Throughout the material below, tally the lines containing "area" and give the total with no accompanying text.

═══ INPUT DATA ═══

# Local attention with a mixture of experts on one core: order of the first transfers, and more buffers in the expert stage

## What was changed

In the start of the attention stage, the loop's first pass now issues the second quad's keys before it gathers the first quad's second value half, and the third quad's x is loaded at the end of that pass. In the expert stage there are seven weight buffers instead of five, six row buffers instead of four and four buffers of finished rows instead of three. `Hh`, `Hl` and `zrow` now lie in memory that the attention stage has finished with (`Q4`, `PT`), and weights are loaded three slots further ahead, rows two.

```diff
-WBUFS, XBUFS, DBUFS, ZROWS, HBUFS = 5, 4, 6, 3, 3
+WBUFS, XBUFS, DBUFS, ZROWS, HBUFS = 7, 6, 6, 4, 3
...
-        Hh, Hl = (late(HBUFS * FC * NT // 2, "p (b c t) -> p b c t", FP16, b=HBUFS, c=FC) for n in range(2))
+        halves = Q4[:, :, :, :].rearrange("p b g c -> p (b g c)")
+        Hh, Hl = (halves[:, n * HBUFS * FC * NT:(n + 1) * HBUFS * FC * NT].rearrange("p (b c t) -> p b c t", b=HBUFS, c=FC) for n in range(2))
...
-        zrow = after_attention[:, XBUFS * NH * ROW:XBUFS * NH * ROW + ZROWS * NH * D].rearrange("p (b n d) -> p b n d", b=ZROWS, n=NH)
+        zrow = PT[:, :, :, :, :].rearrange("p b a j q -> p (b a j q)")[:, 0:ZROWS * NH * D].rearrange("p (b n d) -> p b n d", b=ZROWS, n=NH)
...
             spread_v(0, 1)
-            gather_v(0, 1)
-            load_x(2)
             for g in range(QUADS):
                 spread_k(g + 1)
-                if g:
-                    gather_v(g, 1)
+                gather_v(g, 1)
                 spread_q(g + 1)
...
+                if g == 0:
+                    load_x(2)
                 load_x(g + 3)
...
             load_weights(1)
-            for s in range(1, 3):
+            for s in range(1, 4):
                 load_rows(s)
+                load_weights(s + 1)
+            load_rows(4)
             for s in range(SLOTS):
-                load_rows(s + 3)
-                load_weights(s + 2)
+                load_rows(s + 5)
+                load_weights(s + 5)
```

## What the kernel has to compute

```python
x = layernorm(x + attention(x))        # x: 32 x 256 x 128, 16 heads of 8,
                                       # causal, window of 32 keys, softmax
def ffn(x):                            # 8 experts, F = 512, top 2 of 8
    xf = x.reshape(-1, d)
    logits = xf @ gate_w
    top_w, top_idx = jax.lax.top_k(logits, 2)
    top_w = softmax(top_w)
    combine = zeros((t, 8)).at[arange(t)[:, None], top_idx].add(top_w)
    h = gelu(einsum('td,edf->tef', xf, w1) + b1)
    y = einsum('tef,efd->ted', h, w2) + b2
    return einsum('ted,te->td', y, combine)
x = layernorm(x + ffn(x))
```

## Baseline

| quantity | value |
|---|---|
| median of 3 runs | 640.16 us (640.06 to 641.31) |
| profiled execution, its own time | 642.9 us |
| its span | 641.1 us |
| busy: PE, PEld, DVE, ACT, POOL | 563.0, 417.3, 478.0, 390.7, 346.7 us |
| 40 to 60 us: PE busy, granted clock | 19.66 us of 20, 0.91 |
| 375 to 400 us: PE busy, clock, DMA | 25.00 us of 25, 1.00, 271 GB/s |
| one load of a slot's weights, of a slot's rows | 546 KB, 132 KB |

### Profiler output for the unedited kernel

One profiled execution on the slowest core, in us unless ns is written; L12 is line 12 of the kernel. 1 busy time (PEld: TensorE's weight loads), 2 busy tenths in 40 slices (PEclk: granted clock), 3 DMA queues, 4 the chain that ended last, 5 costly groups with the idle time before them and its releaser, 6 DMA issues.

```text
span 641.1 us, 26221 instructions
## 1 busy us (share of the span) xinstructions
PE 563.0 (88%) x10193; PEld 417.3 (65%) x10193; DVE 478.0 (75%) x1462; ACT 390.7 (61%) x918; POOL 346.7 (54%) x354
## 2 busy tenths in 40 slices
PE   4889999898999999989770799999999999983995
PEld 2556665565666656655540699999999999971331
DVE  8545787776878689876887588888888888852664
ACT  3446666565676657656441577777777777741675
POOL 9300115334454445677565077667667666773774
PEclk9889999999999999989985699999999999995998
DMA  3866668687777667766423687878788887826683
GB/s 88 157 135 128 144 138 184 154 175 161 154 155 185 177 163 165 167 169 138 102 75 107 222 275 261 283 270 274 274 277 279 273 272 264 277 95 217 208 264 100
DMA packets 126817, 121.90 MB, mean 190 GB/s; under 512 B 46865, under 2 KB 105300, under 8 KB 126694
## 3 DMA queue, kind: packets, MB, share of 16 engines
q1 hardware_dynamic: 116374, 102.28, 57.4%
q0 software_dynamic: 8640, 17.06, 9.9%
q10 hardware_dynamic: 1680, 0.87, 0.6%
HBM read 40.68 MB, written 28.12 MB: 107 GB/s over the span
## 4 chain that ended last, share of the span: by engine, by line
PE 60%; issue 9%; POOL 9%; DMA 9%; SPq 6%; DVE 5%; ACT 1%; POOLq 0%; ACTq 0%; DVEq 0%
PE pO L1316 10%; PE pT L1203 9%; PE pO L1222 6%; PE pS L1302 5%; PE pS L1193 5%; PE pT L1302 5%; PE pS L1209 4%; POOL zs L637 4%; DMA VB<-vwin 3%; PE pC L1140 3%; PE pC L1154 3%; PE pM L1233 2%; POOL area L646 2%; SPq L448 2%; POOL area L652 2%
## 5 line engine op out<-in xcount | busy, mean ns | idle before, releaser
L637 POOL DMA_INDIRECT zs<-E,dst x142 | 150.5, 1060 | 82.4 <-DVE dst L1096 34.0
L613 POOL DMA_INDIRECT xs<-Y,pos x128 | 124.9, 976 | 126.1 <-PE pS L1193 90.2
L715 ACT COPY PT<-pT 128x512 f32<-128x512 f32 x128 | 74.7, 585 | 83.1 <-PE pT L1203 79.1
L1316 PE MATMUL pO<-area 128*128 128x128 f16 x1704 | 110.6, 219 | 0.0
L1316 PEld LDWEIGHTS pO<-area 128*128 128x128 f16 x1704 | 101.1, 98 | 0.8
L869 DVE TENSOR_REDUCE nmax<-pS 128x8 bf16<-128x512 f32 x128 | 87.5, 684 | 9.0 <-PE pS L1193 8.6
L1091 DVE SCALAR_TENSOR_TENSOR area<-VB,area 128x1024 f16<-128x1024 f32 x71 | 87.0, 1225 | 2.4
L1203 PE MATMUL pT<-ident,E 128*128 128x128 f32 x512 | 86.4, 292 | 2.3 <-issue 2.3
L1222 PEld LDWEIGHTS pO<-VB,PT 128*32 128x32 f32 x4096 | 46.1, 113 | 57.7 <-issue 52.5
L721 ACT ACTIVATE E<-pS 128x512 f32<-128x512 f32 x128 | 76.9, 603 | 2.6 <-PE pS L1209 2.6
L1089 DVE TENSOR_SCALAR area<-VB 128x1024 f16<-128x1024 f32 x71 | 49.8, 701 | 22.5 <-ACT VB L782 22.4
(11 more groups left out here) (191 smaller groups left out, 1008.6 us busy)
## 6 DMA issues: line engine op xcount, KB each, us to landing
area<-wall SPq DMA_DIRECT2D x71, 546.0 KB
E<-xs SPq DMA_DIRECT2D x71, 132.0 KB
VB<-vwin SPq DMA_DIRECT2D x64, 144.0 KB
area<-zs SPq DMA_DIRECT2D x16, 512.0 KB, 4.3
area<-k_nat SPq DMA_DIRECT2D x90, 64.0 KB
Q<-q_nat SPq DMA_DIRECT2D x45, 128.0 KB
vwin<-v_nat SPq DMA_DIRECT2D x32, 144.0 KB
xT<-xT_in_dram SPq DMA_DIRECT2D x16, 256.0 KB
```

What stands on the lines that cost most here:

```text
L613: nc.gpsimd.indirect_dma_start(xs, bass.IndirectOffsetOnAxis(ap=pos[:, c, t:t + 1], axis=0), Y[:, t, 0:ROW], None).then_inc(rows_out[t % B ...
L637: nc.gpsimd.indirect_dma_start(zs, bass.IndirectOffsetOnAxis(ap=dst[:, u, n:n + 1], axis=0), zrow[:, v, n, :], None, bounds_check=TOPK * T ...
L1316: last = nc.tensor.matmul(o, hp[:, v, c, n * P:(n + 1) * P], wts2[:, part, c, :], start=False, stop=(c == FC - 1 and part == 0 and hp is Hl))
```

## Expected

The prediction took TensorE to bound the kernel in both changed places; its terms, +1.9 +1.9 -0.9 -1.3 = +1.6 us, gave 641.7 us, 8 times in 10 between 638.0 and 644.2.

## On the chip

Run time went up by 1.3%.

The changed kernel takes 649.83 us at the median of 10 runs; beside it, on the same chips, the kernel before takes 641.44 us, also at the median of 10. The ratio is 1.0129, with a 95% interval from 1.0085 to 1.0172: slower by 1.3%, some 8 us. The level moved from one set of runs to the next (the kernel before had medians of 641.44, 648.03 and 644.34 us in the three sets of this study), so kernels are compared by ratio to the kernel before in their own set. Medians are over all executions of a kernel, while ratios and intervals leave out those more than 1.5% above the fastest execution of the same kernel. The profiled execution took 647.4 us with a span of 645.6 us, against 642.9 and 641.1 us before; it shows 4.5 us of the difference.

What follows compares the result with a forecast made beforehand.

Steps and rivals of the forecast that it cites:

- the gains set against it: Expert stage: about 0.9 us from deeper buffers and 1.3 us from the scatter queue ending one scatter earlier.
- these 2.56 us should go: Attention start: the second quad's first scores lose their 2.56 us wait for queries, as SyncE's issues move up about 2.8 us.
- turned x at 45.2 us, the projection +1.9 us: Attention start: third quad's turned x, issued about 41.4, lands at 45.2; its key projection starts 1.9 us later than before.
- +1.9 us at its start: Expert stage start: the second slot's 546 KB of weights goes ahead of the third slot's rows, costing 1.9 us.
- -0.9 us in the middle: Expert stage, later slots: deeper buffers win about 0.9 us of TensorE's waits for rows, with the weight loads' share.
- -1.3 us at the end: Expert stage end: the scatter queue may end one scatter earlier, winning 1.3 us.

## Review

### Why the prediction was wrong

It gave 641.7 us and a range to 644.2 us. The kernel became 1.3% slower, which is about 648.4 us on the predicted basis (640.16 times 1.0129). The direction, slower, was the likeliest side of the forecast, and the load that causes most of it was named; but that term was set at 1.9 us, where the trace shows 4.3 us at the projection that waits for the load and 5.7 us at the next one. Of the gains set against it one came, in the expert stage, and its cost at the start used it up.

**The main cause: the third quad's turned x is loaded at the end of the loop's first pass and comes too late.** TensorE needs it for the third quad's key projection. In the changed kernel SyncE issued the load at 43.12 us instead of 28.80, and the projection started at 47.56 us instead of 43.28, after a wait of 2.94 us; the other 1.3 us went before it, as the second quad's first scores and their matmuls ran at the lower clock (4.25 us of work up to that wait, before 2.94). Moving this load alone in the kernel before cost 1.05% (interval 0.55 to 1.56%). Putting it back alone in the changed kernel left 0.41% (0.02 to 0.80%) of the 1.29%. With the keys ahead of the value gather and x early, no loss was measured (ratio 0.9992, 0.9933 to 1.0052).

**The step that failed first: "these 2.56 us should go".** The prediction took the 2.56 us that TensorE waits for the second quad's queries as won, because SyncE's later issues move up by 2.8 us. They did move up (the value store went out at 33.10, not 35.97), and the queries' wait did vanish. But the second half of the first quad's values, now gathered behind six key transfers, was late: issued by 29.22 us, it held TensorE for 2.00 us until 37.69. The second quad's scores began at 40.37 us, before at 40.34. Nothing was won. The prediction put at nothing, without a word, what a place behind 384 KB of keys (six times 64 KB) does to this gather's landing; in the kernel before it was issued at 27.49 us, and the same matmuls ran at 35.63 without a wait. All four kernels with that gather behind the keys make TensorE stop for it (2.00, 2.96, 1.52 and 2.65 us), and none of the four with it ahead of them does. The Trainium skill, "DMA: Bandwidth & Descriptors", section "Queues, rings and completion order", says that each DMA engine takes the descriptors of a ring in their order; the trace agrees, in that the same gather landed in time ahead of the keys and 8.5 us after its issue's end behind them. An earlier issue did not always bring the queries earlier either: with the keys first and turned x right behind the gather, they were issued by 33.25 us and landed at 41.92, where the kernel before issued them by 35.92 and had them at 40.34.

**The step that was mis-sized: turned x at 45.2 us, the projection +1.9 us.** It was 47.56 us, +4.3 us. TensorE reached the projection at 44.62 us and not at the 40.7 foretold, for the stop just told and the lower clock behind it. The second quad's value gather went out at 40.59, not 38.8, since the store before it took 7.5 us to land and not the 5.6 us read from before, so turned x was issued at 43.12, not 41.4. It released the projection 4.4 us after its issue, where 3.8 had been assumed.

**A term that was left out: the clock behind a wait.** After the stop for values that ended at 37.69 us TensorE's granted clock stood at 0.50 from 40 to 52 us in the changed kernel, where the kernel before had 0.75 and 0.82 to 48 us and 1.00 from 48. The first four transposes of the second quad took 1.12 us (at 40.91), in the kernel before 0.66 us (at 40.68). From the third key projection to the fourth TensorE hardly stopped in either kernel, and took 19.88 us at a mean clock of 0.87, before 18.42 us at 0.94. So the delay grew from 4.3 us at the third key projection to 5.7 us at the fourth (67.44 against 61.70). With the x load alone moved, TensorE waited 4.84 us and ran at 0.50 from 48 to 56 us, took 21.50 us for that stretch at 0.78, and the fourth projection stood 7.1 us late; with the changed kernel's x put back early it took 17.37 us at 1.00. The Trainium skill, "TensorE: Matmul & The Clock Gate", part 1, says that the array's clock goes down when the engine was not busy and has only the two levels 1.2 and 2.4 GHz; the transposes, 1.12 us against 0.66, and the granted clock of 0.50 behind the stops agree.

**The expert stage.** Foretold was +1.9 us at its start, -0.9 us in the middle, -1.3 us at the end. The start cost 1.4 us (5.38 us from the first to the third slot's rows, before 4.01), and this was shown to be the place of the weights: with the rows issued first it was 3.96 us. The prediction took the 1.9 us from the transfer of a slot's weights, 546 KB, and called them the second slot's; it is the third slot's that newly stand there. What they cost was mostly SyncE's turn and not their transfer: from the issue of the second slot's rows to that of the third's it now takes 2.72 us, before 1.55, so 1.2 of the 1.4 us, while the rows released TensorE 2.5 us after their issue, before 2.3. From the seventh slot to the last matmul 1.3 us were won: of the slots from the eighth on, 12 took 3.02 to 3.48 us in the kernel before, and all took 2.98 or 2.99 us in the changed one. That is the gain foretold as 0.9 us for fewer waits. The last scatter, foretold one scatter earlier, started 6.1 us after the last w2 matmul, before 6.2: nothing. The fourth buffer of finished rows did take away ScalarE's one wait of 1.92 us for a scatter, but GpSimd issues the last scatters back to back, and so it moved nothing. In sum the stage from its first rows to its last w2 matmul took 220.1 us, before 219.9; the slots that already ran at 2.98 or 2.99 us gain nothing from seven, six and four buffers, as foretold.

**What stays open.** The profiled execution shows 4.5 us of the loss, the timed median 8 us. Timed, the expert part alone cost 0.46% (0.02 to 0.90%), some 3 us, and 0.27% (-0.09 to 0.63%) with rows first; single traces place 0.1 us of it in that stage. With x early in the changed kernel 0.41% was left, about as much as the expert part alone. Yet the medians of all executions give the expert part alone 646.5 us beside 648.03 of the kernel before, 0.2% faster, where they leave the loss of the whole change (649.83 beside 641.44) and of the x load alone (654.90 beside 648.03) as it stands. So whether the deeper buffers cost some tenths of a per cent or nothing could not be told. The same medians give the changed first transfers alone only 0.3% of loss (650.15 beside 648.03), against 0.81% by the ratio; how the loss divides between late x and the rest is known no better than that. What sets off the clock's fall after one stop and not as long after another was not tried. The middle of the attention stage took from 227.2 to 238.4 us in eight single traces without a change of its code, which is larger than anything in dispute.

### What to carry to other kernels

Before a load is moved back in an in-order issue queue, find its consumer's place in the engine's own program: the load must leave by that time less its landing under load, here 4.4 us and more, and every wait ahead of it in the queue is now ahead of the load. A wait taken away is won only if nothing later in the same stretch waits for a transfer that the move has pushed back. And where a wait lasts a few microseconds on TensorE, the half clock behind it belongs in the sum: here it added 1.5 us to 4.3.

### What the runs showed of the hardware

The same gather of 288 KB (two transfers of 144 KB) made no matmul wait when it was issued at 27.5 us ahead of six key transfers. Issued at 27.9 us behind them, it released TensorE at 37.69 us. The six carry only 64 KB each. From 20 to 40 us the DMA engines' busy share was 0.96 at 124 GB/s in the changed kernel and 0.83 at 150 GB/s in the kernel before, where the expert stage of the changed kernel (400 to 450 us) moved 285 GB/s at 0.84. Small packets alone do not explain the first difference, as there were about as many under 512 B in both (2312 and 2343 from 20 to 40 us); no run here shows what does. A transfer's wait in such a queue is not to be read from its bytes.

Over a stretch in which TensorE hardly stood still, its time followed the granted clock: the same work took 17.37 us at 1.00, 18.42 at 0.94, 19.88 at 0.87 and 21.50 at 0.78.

═══

REPLY TO THE TASK: 8